Type 'help;' or '\h' for help. Type '\c' to clear the current input statement.

It ships with 2 test tables that we can use for a quick play with spell correction:

MySQL [(none)]> show tables;
+--------+-----------+
| Index  | Type      |
+--------+-----------+
| pq     | percolate |
| testrt | rt        |
+--------+-----------+
2 rows in set (0.00 sec)

Let’s check the schema of testrt:

MySQL [(none)]> describe testrt;
+---------+--------+------------+
| Field   | Type   | Properties |
+---------+--------+------------+
| id      | bigint |            |
| title   | field  | stored     |
| content | field  | stored     |
| gid     | uint   |            |
+---------+--------+------------+
4 rows in set (0.00 sec)

and insert few documents into it. Let it be movie titles:

MySQL [(none)]> insert into testrt(title) values('The Godfather'),('The Wizard of Oz'),('Combat!'),('The Shawshank Redemption'),('Pulp Fiction'),('Casablanca'),('The Godfather: Part II'),('Mortal Kombat'),('2001: A Space Odyssey'),('Schindler\'s List');
Query OK, 10 rows affected (0.00 sec)

We can now see all our documents in the index:

MySQL [(none)]> select * from testrt;
+---------------------+------+--------------------------+---------+
| id                  | gid  | title                    | content |
+---------------------+------+--------------------------+---------+
| 1657719407478046741 |    0 | The Godfather            |         |
| 1657719407478046742 |    0 | The Wizard of Oz         |         |
| 1657719407478046743 |    0 | Combat!                  |         |
| 1657719407478046744 |    0 | The Shawshank Redemption |         |
| 1657719407478046745 |    0 | Pulp Fiction             |         |
| 1657719407478046746 |    0 | Casablanca               |         |
| 1657719407478046747 |    0 | The Godfather: Part II   |         |
| 1657719407478046748 |    0 | Mortal Kombat            |         |
| 1657719407478046749 |    0 | 2001: A Space Odyssey    |         |
| 1657719407478046750 |    0 | Schindler's List         |         |
+---------------------+------+--------------------------+---------+
10 rows in set (0.00 sec)

What has just happened: when we inserted the titles not just Manticore Search saved them as is, but it made a lot of things essential for natural language processing (NLP): tokenization (to split the titles into words), normalization (to lowercase everything) and many other things, but there was one important for us which is that it has split the words into trigrams they consist from. For example “Combat!” (or actually “combat” after normalization) was split into “com”, “omb”, “mba”, “bat”. So why is that important?
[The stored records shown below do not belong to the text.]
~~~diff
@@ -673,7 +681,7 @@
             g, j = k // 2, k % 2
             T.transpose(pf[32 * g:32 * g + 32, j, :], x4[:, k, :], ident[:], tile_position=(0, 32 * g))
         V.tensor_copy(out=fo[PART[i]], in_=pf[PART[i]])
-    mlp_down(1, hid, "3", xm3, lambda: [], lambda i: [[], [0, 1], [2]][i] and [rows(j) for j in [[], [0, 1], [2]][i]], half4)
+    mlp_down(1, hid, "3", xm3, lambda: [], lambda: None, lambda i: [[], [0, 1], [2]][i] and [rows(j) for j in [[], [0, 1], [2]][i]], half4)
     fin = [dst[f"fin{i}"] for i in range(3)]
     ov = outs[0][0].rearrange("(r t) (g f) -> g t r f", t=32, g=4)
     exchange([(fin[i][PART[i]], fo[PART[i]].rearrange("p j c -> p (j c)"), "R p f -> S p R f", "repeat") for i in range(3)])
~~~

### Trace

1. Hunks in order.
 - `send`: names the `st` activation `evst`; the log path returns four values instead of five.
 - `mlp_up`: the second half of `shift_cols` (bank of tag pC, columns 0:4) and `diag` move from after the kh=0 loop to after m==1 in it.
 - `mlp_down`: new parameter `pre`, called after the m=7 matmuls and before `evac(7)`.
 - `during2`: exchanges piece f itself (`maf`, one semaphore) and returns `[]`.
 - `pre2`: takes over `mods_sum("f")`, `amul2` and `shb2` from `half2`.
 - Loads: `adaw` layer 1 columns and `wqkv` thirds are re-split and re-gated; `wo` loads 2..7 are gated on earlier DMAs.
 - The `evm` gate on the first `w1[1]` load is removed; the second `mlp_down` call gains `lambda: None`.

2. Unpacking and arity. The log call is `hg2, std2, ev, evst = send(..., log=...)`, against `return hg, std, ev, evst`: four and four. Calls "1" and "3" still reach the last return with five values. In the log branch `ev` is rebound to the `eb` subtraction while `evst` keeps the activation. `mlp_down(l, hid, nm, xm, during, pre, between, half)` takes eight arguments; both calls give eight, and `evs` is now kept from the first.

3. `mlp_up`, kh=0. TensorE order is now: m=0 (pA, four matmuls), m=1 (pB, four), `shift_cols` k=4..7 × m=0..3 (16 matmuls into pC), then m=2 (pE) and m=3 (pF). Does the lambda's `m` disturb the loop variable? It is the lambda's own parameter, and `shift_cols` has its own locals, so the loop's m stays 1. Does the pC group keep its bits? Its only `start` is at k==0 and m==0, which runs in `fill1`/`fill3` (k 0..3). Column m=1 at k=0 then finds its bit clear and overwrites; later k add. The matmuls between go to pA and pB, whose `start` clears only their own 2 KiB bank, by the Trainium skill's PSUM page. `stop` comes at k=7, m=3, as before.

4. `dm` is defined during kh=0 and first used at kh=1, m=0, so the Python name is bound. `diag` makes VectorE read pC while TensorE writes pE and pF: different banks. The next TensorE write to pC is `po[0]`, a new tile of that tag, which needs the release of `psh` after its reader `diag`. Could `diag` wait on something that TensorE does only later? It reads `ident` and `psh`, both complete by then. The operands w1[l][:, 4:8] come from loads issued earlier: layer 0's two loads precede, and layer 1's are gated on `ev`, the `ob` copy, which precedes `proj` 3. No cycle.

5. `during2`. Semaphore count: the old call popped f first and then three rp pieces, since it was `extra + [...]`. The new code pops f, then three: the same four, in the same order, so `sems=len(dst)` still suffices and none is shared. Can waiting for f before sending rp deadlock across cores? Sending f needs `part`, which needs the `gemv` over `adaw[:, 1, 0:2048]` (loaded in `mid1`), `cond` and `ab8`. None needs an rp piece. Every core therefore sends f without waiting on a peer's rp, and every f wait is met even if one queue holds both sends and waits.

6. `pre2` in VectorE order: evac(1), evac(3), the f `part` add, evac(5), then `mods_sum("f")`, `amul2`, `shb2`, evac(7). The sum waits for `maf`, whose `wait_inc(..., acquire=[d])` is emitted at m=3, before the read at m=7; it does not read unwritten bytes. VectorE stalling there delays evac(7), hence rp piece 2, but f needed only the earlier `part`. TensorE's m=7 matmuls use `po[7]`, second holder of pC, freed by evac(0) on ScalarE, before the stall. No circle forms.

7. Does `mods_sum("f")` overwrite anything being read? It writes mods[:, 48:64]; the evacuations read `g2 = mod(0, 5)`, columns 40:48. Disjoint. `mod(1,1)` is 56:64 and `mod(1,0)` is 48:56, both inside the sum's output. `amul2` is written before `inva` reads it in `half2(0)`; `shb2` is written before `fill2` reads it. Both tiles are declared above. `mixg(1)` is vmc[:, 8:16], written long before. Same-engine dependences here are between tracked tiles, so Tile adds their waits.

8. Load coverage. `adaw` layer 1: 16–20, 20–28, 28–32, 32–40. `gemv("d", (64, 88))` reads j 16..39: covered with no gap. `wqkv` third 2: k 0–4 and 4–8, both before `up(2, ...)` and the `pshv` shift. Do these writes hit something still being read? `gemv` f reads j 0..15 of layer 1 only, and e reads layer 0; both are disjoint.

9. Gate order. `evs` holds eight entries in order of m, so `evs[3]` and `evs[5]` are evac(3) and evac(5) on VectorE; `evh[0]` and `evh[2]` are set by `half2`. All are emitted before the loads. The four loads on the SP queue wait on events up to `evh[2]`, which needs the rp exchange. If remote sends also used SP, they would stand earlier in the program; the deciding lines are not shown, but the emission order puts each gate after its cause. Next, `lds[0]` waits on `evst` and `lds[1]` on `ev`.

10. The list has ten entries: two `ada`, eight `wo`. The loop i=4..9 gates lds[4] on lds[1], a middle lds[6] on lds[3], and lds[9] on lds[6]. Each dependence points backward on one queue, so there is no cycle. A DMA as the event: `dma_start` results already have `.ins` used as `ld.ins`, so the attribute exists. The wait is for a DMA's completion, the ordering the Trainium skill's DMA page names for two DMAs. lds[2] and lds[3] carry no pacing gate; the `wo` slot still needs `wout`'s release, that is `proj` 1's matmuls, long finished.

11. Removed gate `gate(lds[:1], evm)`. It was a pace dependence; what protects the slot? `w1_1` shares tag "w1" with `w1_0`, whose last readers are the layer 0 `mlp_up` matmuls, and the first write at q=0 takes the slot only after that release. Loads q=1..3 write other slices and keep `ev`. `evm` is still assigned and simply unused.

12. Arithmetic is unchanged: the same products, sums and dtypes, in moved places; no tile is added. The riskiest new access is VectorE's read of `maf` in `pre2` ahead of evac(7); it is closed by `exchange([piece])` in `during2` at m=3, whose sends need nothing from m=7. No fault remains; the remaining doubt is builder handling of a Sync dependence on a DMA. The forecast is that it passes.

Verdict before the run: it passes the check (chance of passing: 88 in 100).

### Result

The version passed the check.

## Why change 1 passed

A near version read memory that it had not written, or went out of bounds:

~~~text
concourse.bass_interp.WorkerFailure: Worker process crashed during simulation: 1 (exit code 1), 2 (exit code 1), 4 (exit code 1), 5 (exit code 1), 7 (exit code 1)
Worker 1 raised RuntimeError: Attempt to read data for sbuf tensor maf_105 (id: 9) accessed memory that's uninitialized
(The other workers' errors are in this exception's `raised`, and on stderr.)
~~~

To answer that let’s assume we make a mistype in “combat” and type “comabt” instead. If we now want “combat” to be found how would we do that? The options are:

We could go through our whole dictionary and compare each word with our keyword (“comabt”), then we would evaluate the difference between the 2 words. It’s called the Levenshtein distance. There are few ways to calculate it for a given pair of words, but the problem is that even if you can do that fast for 2 words it may take you a while to compare each word from your dictionary with the given word
So it would be good to compare not all dictionary words, but only those that have higher chance to be a correction for the given word. And here comes the idea of trigrams — if we split all the dictionary words into trigrams and the search keywords too we can now operate those smaller tokens to find the candidates.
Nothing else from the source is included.